Although this experiment isn't strictly rigorous, it should be fair to say that under identical training times, from the perspective of similarity tasks, random_softmax feels comparable to sampled_softmax, while nce_loss performs the worst. Further compression of iterations and parameter adjustments revealed similar results. Readers are welcome to test further. Since the random_softmax in this article performs a different sampling for every single sample, it requires fewer negative samples and sampling is more thorough.

As for comparisons in other tasks, they will have to wait for future practice. After all, this isn't for publishing a paper, and I'm too lazy to do comprehensive benchmarks~

Future Work

The question is: if it performs similarly to sampled_softmax, why did I build a new loss? The reason is simple: when looking at the paper and formulas for sampled_softmax, I always felt they weren't particularly elegant and the theory wasn't "pretty" enough. Of course, looking at the results, perhaps I'm just being too obsessive-compulsive. This article can be considered a product of that obsession, as well as an exercise in TensorFlow.

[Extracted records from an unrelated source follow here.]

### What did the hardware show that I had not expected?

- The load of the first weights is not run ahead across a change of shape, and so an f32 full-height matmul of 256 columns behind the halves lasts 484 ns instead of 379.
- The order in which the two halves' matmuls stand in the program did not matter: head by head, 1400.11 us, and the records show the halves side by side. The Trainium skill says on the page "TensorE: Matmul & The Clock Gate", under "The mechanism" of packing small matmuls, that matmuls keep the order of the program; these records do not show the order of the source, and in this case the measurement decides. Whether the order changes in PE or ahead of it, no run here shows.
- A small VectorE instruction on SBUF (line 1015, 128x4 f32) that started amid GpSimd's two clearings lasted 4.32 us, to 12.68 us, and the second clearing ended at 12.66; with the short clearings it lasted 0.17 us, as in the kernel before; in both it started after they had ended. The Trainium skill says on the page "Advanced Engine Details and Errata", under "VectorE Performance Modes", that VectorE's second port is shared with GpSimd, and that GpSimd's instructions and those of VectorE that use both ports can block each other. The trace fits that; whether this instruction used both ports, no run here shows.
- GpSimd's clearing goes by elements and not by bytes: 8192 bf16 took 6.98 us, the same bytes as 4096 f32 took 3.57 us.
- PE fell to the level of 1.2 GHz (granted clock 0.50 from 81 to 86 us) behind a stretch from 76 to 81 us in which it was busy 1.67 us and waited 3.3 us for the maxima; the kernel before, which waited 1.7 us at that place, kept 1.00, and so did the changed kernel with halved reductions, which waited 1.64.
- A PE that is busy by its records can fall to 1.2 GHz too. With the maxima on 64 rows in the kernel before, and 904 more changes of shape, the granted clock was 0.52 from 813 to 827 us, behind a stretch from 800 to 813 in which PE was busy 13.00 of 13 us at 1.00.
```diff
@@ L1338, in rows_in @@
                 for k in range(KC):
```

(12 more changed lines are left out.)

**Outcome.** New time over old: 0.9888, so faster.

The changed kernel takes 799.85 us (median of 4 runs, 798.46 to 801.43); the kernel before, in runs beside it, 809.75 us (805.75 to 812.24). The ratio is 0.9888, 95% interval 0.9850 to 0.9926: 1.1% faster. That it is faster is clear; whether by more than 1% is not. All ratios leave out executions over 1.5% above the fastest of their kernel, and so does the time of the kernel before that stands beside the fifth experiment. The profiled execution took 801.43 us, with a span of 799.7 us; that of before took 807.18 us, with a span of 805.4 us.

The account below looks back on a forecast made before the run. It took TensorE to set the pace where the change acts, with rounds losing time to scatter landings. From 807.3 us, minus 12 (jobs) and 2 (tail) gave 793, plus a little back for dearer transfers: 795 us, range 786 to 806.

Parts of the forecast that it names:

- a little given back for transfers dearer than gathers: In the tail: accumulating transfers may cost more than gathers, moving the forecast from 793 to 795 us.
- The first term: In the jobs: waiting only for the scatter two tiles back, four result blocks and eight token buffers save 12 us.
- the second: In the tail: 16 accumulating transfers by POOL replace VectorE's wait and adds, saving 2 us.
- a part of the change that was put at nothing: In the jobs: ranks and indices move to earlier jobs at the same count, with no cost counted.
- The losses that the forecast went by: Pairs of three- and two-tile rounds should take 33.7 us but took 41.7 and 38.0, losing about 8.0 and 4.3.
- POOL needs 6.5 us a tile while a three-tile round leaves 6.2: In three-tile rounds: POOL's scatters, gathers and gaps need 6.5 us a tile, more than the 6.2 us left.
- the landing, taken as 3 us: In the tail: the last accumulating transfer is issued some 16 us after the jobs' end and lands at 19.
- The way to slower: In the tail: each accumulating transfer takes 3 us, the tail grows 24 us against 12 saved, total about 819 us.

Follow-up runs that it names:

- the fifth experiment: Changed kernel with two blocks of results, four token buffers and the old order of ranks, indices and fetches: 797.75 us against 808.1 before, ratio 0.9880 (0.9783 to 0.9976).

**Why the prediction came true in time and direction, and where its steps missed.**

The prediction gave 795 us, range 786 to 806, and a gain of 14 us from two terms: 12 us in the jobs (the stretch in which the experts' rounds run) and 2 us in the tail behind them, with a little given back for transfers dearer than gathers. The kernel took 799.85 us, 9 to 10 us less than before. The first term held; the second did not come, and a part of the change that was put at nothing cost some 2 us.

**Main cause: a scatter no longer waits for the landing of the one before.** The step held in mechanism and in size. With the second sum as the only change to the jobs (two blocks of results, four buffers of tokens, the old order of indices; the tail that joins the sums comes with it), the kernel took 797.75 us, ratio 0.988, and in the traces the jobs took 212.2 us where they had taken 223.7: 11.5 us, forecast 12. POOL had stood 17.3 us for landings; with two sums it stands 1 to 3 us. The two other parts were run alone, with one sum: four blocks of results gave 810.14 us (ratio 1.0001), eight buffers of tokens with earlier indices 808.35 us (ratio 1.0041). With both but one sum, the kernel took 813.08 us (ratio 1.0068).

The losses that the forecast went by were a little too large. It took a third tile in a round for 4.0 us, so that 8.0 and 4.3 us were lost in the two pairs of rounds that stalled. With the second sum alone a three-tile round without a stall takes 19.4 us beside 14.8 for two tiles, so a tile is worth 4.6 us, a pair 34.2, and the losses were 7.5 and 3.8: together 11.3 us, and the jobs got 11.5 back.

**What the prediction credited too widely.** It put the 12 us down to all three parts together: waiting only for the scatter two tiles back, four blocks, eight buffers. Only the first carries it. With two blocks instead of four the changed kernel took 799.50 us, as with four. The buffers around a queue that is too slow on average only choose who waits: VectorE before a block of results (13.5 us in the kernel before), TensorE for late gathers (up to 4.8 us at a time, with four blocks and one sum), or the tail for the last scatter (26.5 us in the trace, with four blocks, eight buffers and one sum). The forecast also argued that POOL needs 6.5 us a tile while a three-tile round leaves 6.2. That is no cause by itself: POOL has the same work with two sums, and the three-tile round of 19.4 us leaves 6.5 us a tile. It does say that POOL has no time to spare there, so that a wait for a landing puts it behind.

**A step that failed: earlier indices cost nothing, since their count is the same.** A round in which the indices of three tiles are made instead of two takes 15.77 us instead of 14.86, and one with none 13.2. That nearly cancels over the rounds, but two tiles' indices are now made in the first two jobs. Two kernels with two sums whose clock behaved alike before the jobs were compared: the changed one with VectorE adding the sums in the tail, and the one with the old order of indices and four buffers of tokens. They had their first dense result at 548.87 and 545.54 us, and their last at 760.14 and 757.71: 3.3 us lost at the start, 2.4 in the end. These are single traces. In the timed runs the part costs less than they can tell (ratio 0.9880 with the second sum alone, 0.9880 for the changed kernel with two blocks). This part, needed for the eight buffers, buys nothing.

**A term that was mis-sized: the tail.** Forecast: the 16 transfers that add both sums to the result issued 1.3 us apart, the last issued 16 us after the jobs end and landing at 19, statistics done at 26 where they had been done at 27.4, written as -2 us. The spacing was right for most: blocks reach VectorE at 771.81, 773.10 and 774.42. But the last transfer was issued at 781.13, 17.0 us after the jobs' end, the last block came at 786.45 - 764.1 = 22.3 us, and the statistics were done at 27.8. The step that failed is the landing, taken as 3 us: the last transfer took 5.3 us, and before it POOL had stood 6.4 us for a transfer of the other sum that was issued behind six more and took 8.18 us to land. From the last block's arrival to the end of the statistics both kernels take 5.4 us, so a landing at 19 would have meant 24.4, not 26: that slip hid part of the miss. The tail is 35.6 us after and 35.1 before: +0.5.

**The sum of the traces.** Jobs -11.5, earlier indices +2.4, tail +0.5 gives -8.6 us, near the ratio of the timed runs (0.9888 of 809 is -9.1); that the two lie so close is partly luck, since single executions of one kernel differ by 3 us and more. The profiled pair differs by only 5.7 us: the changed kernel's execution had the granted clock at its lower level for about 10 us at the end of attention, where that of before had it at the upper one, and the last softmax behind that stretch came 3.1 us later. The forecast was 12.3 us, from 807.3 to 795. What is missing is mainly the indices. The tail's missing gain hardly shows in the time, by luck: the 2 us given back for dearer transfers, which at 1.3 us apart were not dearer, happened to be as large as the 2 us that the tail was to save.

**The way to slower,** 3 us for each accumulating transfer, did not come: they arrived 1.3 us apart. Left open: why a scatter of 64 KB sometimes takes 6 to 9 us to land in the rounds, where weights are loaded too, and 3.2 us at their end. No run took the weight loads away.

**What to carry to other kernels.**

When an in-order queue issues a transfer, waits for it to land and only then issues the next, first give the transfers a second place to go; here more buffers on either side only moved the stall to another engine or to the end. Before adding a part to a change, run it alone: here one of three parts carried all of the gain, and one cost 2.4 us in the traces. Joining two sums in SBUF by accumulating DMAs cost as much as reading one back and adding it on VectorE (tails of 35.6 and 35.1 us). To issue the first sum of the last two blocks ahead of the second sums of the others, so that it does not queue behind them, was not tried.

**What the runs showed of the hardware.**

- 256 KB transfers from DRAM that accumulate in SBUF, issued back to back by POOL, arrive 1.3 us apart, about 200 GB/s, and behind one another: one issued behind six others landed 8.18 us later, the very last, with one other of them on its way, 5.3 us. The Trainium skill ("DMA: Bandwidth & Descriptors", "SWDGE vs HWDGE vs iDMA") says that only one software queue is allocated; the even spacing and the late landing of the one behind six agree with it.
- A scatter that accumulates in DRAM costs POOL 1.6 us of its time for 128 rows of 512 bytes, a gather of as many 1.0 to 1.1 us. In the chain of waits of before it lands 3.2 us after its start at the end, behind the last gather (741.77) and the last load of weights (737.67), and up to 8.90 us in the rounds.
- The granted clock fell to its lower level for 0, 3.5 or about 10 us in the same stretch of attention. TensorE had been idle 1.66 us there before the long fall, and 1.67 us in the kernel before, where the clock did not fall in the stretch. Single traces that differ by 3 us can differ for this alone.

Furthermore, the article "Recording a Semi-Supervised Sentiment Analysis" shows that language models have significant potential in pre-trained models and achieving semi-supervised learning tasks; even word vectors are just the first-layer parameters pre-trained by a language model. Therefore, I want to find time to dive deeper into similar content. This article is one of my preparations for that.